=== Prompt ===
Only the number is needed: the count of lines in the records with the word "since".

=== Provided data ===
◆ ◆ ◆ ◆
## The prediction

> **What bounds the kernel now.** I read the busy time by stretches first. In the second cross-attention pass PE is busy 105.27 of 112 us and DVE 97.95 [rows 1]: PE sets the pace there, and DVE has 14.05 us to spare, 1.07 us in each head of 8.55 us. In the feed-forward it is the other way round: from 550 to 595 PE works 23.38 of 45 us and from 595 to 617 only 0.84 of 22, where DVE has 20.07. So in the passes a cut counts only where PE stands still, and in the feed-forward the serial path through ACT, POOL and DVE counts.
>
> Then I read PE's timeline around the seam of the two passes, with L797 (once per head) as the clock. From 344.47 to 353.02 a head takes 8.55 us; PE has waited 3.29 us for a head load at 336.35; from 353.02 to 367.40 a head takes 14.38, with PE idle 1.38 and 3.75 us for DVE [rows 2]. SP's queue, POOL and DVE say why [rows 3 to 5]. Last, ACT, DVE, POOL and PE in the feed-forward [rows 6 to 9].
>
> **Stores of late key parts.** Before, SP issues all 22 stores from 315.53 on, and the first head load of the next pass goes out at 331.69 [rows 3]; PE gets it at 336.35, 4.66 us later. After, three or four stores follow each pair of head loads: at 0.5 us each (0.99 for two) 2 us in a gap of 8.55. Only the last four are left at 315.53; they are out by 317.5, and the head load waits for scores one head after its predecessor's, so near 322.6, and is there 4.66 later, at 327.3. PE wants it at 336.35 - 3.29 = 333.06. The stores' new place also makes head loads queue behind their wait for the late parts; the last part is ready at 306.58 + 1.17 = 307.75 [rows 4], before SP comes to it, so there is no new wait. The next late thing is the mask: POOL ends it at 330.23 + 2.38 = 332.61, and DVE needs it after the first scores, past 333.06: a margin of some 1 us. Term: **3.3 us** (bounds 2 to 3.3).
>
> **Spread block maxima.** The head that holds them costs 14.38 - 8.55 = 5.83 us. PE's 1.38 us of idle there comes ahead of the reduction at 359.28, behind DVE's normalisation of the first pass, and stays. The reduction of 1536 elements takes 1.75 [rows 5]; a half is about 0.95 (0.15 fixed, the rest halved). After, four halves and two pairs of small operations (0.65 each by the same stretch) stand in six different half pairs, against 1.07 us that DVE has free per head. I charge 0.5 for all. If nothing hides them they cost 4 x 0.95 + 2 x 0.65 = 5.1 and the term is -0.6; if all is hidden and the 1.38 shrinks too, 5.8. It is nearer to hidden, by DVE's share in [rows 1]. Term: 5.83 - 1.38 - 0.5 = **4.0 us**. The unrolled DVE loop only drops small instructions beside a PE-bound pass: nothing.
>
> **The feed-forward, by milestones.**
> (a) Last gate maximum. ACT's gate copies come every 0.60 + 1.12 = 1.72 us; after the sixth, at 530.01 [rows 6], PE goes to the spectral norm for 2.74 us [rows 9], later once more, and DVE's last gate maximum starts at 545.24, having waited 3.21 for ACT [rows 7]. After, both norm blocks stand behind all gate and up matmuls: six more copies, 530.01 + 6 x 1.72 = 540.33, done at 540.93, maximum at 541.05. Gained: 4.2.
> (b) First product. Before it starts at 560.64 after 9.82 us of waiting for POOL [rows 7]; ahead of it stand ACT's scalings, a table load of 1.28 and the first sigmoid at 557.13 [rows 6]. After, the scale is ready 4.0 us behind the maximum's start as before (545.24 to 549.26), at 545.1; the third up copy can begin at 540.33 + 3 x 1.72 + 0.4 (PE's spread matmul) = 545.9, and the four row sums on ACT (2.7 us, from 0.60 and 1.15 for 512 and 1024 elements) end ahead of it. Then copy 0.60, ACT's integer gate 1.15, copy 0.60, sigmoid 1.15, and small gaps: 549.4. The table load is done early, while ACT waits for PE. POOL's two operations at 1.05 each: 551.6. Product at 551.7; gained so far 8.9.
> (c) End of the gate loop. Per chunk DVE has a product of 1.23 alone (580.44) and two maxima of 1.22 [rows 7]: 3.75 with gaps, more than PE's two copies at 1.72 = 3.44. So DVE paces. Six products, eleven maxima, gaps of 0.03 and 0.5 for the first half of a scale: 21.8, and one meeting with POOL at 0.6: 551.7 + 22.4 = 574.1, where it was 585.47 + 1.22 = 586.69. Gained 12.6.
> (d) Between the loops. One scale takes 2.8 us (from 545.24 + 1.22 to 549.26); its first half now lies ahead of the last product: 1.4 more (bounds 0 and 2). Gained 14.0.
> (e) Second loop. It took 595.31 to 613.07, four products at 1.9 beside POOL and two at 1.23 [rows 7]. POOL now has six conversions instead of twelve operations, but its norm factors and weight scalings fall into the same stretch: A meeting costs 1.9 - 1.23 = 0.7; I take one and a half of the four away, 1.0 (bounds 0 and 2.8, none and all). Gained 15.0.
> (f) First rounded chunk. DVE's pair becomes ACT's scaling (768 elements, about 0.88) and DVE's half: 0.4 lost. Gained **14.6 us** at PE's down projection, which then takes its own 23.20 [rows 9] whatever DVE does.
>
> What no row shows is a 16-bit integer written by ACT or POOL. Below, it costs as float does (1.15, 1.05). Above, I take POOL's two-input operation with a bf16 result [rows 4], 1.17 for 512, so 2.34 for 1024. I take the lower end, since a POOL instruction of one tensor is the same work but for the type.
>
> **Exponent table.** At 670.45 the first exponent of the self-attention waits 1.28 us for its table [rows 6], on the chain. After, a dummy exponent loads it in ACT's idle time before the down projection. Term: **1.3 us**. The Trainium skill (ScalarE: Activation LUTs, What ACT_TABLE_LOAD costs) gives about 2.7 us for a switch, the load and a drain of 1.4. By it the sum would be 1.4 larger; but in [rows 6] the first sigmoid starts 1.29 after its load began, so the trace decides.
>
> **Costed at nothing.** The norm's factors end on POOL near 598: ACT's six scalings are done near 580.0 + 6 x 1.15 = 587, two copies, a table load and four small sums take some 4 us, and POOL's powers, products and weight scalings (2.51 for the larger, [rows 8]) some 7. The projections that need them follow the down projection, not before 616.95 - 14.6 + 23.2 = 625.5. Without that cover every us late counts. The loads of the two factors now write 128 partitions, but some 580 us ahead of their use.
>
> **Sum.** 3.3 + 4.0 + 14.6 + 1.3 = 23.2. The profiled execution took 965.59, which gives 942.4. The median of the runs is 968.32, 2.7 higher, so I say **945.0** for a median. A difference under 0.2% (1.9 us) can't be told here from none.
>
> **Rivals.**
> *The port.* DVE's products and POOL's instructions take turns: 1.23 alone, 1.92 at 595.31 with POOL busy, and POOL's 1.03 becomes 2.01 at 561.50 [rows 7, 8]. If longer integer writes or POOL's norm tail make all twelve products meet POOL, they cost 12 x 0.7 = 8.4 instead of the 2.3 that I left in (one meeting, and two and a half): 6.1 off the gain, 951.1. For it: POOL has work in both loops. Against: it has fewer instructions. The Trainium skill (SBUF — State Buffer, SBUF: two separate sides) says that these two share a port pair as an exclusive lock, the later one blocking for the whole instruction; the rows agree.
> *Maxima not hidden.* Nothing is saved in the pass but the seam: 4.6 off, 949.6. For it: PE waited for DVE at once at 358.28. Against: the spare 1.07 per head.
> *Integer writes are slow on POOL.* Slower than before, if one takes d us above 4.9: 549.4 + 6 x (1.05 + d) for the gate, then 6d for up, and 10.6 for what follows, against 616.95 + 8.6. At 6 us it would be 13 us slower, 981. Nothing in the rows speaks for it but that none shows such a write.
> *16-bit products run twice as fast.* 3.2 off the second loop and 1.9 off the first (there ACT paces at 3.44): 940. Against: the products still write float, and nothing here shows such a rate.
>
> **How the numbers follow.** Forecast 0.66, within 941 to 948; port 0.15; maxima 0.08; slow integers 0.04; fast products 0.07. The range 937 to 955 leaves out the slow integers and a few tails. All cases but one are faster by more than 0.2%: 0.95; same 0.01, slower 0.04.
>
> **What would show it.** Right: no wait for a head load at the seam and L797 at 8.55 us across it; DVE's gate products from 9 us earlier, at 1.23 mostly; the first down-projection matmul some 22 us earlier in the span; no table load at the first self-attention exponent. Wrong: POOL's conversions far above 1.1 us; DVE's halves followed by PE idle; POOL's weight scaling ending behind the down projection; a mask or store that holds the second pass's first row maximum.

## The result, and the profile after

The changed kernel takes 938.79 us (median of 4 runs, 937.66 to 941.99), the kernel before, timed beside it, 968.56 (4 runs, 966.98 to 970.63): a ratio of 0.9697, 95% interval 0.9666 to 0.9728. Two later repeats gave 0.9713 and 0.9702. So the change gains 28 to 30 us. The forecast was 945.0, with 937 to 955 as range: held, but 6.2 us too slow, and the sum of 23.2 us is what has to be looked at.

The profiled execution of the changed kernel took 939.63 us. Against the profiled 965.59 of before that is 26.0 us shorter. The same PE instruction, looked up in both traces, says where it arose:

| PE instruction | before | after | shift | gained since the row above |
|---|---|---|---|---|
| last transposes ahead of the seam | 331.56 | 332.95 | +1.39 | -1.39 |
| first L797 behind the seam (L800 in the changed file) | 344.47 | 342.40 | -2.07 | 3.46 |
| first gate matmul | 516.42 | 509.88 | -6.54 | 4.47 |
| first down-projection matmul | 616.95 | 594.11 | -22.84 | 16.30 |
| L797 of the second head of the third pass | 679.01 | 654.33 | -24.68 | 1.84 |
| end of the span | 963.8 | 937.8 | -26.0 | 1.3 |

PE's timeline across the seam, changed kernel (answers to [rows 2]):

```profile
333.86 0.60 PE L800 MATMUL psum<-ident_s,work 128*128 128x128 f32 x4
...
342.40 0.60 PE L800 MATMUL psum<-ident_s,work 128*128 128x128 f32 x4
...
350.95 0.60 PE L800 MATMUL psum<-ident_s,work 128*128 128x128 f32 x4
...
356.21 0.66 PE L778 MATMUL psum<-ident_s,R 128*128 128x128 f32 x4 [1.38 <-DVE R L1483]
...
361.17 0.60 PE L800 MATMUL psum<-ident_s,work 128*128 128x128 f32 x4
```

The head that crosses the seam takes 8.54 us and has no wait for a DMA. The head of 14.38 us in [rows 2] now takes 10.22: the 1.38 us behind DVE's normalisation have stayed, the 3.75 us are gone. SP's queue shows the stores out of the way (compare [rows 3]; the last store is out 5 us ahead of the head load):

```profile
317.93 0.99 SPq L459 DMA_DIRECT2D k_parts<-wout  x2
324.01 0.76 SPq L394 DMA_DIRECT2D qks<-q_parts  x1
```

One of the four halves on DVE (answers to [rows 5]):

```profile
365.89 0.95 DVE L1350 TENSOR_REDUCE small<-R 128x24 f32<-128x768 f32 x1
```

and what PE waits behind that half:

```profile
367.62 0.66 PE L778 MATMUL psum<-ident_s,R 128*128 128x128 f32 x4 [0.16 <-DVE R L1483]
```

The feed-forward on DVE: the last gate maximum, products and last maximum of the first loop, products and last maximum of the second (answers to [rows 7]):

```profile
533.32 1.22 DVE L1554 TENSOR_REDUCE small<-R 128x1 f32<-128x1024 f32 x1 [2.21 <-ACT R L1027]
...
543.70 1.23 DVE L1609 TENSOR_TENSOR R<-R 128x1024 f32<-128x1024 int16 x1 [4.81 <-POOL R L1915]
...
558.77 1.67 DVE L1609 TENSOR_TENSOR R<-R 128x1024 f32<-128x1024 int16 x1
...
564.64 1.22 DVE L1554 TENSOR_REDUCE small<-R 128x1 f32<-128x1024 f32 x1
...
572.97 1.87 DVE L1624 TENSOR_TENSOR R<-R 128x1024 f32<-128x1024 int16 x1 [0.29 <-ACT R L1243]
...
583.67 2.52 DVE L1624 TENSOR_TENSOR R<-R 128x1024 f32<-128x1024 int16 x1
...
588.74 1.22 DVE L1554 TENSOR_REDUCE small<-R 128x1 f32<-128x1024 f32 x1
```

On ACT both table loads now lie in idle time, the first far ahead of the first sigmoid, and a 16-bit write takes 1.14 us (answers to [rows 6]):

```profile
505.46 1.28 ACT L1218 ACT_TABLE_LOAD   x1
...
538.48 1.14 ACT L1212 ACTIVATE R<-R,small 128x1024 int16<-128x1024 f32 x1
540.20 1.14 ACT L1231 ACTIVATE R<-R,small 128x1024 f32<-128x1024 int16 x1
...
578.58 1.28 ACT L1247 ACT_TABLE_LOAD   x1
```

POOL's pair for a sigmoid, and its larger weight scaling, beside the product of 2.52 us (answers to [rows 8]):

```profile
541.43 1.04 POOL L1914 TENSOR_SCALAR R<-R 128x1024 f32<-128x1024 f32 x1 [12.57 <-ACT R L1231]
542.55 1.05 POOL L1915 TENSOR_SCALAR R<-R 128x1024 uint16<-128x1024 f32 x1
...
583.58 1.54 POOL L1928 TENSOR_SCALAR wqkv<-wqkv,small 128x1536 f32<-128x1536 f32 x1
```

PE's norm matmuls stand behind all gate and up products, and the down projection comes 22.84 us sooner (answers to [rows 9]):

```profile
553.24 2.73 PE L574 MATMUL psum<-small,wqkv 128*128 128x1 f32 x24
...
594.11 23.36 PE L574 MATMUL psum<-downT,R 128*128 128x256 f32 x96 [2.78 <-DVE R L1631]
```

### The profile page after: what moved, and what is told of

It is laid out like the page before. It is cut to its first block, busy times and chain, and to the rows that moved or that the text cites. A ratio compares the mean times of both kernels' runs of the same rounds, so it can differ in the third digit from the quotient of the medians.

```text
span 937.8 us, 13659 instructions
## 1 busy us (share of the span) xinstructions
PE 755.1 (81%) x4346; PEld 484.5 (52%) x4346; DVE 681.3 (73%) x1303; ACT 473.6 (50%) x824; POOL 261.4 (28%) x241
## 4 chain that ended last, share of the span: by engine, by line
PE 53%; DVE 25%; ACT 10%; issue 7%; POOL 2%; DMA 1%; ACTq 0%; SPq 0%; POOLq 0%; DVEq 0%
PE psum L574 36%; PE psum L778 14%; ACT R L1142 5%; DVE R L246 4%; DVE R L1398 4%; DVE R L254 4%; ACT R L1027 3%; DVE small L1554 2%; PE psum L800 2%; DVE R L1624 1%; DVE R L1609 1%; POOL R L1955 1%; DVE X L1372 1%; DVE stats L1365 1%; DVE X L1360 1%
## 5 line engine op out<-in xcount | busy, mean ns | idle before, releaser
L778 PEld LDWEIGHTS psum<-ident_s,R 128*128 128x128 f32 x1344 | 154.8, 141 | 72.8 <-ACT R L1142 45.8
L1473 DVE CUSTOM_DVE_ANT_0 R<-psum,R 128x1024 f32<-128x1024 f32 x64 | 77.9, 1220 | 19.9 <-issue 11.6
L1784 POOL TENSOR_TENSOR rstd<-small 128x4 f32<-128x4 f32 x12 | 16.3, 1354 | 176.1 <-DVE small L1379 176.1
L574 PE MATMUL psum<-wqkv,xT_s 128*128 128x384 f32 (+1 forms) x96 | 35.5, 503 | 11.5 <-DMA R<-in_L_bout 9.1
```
◆ ◆ ◆ ◆
=== Problem solution ===
2